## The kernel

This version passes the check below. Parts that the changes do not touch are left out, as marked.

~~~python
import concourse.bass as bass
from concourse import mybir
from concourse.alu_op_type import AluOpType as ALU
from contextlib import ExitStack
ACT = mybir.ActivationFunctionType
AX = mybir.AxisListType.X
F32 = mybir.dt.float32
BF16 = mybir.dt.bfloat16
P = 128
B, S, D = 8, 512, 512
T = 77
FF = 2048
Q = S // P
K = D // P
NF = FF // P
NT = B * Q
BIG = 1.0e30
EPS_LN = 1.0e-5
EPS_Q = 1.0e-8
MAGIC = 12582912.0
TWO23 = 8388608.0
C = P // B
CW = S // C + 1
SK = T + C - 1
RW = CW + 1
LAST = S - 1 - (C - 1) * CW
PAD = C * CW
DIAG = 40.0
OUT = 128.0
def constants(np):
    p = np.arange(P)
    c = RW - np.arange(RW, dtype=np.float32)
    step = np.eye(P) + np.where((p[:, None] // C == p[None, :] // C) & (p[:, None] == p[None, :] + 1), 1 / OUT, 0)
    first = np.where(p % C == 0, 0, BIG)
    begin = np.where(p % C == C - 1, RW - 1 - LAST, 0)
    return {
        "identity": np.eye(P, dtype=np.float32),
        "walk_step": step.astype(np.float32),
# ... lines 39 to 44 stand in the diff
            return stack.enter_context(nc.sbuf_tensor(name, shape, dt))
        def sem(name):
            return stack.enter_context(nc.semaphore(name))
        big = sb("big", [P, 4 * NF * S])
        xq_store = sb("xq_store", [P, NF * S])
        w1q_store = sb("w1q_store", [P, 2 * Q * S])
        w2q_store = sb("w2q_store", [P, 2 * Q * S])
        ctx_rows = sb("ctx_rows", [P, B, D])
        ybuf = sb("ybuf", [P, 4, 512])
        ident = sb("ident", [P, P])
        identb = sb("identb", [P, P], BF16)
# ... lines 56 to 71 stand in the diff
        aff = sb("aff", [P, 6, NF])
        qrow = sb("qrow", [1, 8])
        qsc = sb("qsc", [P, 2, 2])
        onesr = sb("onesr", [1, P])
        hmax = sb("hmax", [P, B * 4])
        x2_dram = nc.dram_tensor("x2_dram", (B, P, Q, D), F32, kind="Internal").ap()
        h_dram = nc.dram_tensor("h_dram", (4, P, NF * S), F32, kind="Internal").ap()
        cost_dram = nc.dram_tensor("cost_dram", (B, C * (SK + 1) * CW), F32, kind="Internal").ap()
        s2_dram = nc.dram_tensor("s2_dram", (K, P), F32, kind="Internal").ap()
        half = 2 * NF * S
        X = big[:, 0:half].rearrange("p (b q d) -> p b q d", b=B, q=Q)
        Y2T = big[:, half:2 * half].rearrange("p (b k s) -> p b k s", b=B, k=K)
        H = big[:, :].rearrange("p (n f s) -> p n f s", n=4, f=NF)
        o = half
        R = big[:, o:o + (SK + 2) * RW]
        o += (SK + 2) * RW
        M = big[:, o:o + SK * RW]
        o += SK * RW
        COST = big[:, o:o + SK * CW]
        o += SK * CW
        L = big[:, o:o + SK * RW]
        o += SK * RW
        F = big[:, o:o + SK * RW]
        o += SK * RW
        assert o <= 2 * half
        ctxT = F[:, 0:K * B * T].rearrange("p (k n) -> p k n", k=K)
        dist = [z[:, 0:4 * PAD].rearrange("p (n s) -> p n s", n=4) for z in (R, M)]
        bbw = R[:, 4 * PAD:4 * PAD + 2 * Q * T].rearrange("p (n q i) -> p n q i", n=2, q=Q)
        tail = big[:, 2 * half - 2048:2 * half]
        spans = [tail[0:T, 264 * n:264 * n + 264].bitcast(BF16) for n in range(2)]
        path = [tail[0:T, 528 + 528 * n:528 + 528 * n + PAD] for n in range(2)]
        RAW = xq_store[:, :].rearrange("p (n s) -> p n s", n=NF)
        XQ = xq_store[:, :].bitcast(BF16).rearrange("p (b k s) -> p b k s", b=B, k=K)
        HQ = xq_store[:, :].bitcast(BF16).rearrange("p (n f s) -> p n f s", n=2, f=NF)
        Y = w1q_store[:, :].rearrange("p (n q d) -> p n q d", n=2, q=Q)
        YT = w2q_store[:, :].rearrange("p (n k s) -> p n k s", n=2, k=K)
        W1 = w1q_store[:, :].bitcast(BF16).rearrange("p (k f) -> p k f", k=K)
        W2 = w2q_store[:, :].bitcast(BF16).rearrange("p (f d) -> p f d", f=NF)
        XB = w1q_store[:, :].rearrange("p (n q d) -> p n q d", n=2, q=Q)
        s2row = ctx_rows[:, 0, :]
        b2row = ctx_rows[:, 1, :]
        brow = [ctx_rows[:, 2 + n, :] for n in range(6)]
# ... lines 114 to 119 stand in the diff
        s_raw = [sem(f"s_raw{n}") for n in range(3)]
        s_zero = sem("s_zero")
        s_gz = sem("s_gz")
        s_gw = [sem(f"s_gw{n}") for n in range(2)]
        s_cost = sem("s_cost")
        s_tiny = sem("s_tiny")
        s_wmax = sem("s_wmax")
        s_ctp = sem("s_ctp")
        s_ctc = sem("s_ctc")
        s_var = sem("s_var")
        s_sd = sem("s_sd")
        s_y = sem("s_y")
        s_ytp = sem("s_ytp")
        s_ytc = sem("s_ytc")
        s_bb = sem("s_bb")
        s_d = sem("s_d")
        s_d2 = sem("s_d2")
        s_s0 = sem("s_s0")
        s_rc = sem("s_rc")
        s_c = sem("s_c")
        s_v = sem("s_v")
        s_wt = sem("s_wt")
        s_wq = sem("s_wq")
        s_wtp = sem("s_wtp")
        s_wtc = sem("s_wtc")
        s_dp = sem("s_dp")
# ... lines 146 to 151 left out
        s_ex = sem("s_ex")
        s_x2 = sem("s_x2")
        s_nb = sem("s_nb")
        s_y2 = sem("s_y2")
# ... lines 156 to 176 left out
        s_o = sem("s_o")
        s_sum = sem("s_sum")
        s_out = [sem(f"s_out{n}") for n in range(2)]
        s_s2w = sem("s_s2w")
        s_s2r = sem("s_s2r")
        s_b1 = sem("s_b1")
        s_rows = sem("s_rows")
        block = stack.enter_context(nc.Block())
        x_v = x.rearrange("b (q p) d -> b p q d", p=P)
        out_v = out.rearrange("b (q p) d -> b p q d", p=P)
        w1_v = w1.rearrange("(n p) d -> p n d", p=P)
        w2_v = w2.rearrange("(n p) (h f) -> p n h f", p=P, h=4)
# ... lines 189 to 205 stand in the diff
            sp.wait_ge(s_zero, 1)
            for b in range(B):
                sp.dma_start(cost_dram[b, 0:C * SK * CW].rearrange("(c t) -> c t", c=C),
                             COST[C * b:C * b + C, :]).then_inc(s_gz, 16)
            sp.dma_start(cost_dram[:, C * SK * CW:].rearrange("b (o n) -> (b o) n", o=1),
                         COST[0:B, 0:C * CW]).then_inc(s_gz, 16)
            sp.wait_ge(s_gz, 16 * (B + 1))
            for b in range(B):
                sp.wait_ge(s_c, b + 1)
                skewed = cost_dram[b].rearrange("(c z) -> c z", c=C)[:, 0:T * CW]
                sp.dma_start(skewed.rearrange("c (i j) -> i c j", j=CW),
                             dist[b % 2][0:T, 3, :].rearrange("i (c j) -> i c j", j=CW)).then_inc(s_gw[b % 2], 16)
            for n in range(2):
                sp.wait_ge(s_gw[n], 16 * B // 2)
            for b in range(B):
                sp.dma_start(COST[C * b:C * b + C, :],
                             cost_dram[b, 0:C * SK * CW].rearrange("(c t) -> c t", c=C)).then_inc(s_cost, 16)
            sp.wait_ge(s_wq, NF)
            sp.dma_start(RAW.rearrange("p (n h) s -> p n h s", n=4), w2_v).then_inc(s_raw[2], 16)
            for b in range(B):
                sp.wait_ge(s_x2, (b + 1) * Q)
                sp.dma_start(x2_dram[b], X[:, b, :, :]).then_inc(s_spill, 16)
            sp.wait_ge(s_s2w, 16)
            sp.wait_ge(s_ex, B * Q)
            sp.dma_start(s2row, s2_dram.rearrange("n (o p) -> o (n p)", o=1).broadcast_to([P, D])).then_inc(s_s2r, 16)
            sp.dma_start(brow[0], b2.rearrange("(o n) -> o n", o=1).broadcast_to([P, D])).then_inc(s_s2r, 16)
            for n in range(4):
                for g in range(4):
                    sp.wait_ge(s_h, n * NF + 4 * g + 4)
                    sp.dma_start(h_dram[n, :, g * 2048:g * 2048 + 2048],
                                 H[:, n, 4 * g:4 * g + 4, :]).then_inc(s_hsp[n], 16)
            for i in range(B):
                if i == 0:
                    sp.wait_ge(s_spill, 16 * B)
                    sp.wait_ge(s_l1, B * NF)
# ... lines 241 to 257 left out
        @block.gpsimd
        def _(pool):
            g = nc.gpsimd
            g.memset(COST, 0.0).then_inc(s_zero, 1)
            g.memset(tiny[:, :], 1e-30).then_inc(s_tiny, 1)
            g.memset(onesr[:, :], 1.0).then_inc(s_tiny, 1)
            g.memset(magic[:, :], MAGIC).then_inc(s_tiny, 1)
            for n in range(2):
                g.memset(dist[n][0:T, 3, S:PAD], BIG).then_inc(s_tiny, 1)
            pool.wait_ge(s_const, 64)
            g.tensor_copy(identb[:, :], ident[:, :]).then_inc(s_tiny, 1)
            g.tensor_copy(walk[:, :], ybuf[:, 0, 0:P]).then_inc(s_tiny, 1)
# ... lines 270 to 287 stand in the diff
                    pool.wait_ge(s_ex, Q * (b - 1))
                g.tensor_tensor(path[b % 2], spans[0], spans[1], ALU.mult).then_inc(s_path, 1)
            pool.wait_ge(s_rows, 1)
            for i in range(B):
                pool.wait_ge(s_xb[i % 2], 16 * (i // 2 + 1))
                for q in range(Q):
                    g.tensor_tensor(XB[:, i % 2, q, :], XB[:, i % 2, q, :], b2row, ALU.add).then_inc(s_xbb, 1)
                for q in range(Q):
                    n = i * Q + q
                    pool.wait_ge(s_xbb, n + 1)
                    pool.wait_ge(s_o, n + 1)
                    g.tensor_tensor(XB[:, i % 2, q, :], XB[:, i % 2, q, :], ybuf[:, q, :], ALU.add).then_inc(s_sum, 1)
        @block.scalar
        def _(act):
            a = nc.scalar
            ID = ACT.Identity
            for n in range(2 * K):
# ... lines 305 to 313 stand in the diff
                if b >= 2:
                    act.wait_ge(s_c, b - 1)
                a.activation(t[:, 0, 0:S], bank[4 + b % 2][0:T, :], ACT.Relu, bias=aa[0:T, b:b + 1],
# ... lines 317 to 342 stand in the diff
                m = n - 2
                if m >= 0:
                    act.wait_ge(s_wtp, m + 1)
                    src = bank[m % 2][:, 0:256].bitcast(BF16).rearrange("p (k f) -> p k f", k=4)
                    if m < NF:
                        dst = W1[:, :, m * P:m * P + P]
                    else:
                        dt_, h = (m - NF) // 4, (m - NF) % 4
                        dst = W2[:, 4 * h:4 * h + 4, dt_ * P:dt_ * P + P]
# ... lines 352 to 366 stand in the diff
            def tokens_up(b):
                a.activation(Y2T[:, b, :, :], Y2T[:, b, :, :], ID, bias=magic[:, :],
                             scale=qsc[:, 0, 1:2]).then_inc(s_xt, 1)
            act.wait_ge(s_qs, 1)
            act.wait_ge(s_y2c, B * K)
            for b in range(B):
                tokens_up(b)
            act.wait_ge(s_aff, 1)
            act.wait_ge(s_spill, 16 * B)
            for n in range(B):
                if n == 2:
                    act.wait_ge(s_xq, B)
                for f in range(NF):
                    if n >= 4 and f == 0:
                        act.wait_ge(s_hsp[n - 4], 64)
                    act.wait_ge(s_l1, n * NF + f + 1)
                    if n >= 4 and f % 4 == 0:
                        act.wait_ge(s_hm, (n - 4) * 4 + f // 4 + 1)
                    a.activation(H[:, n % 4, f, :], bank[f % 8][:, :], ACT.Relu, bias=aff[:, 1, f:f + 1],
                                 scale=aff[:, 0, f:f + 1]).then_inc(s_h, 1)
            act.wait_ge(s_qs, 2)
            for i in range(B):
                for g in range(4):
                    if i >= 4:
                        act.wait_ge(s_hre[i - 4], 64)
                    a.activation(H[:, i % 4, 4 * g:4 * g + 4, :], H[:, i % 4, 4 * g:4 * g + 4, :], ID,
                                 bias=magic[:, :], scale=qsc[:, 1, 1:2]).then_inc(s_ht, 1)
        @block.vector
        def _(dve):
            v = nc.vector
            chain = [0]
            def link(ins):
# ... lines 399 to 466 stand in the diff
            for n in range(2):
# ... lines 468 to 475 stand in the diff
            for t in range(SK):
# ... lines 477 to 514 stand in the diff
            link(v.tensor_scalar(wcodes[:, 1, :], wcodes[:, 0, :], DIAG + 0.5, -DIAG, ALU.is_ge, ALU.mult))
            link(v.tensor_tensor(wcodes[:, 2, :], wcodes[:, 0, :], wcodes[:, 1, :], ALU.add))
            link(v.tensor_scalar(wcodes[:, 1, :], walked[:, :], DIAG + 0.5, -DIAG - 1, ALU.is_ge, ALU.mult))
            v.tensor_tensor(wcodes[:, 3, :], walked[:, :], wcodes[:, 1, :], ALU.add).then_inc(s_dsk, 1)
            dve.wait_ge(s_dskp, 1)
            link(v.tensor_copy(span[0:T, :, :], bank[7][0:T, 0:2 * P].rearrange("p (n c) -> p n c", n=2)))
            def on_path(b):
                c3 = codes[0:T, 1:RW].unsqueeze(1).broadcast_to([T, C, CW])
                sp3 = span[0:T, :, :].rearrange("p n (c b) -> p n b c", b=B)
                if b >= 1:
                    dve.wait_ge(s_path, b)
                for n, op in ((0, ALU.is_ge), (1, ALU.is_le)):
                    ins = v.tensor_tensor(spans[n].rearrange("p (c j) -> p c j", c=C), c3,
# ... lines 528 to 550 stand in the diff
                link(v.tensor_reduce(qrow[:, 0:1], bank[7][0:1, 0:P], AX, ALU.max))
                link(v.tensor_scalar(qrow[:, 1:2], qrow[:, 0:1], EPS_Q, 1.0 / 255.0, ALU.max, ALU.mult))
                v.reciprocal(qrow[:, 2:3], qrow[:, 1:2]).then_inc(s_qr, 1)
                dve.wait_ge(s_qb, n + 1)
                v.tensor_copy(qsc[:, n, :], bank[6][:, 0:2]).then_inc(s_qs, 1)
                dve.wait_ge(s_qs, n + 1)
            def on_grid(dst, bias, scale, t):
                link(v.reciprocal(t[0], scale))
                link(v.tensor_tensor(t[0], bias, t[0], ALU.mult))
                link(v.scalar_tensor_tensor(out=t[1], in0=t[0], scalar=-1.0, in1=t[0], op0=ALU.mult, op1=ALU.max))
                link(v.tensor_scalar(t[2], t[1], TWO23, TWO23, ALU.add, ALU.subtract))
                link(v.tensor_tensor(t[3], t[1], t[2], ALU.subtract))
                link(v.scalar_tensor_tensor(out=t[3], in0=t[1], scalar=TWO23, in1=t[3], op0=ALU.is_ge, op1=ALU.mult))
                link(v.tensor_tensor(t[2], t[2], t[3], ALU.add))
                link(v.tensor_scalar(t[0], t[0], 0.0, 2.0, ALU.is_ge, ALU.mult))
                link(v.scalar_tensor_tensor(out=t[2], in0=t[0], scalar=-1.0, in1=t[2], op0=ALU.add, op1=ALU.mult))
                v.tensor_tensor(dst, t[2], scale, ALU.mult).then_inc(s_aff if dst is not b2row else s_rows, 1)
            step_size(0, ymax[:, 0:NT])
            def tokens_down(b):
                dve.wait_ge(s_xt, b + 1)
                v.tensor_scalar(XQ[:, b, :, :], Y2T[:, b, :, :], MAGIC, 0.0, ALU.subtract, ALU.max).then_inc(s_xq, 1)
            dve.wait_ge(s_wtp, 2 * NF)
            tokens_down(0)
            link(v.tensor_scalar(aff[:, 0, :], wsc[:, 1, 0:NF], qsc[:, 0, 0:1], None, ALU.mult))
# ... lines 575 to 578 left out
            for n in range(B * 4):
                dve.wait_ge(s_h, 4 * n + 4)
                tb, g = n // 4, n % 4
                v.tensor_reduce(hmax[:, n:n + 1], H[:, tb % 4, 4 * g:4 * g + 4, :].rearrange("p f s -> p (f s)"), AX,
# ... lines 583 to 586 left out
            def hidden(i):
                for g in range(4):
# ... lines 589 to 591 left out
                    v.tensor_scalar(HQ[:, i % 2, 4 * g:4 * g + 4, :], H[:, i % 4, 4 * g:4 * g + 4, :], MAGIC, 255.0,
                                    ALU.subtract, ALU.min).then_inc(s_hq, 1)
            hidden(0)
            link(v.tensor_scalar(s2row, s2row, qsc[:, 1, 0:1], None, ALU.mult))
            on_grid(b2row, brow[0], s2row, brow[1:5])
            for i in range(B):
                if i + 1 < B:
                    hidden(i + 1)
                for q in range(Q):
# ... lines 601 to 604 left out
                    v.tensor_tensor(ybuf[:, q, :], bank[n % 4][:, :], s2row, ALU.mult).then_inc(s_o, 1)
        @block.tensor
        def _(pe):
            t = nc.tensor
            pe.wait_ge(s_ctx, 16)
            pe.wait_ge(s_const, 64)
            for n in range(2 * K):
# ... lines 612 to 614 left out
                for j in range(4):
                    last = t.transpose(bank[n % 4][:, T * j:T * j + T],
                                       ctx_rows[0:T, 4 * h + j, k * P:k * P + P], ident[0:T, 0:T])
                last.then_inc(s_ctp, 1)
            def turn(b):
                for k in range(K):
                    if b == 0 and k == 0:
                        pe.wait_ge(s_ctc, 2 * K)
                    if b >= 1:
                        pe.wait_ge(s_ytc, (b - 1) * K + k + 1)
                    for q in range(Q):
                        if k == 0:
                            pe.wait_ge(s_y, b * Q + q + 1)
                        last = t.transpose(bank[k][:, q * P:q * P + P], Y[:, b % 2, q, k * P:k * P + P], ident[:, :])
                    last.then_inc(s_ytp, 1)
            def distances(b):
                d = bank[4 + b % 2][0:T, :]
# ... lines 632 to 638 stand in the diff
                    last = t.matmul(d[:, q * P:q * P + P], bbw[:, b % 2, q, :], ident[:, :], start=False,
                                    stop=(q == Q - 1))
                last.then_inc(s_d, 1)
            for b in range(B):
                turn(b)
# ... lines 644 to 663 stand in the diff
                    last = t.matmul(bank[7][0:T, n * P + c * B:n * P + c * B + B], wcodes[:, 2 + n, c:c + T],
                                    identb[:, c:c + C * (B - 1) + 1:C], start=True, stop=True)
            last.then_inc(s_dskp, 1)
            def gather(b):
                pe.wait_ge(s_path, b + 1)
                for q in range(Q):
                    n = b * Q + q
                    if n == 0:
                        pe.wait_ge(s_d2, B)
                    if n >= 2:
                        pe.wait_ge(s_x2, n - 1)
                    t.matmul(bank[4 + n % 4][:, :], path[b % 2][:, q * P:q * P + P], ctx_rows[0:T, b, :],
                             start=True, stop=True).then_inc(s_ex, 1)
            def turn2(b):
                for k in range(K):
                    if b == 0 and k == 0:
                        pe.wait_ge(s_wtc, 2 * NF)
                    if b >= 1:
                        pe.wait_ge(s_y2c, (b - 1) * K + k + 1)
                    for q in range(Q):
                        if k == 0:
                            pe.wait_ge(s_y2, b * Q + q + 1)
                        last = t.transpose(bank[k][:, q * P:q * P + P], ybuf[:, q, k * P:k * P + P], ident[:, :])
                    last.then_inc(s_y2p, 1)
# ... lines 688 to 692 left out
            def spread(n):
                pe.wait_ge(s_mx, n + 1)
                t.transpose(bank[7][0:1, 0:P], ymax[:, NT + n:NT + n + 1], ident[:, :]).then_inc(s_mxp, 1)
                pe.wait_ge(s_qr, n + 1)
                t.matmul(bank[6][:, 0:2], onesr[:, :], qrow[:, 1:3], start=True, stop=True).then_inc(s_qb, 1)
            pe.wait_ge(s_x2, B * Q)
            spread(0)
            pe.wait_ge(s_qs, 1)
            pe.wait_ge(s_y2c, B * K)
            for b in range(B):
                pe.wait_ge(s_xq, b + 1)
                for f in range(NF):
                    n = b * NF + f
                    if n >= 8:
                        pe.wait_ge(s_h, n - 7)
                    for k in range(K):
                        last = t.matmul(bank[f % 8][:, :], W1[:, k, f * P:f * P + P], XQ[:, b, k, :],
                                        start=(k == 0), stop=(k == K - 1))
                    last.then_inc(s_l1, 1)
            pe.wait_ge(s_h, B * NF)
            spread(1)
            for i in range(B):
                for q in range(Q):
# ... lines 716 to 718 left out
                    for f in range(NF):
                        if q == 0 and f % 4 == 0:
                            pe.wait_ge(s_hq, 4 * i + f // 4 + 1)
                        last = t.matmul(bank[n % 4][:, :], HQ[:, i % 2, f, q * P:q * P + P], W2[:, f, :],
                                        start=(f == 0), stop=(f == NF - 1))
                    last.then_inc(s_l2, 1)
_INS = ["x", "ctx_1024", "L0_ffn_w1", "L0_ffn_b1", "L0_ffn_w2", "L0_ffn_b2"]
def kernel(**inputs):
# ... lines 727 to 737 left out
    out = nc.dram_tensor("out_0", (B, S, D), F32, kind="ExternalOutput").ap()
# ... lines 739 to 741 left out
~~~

★ ★ ★

→ What is required
For the word "skewed", show every line of the entries that holds it.

→ Solution to this task
                skewed = cost_dram[b].rearrange("(c z) -> c z", c=C)[:, 0:T * CW]
                sp.dma_start(skewed.rearrange("c (i j) -> i c j", j=CW),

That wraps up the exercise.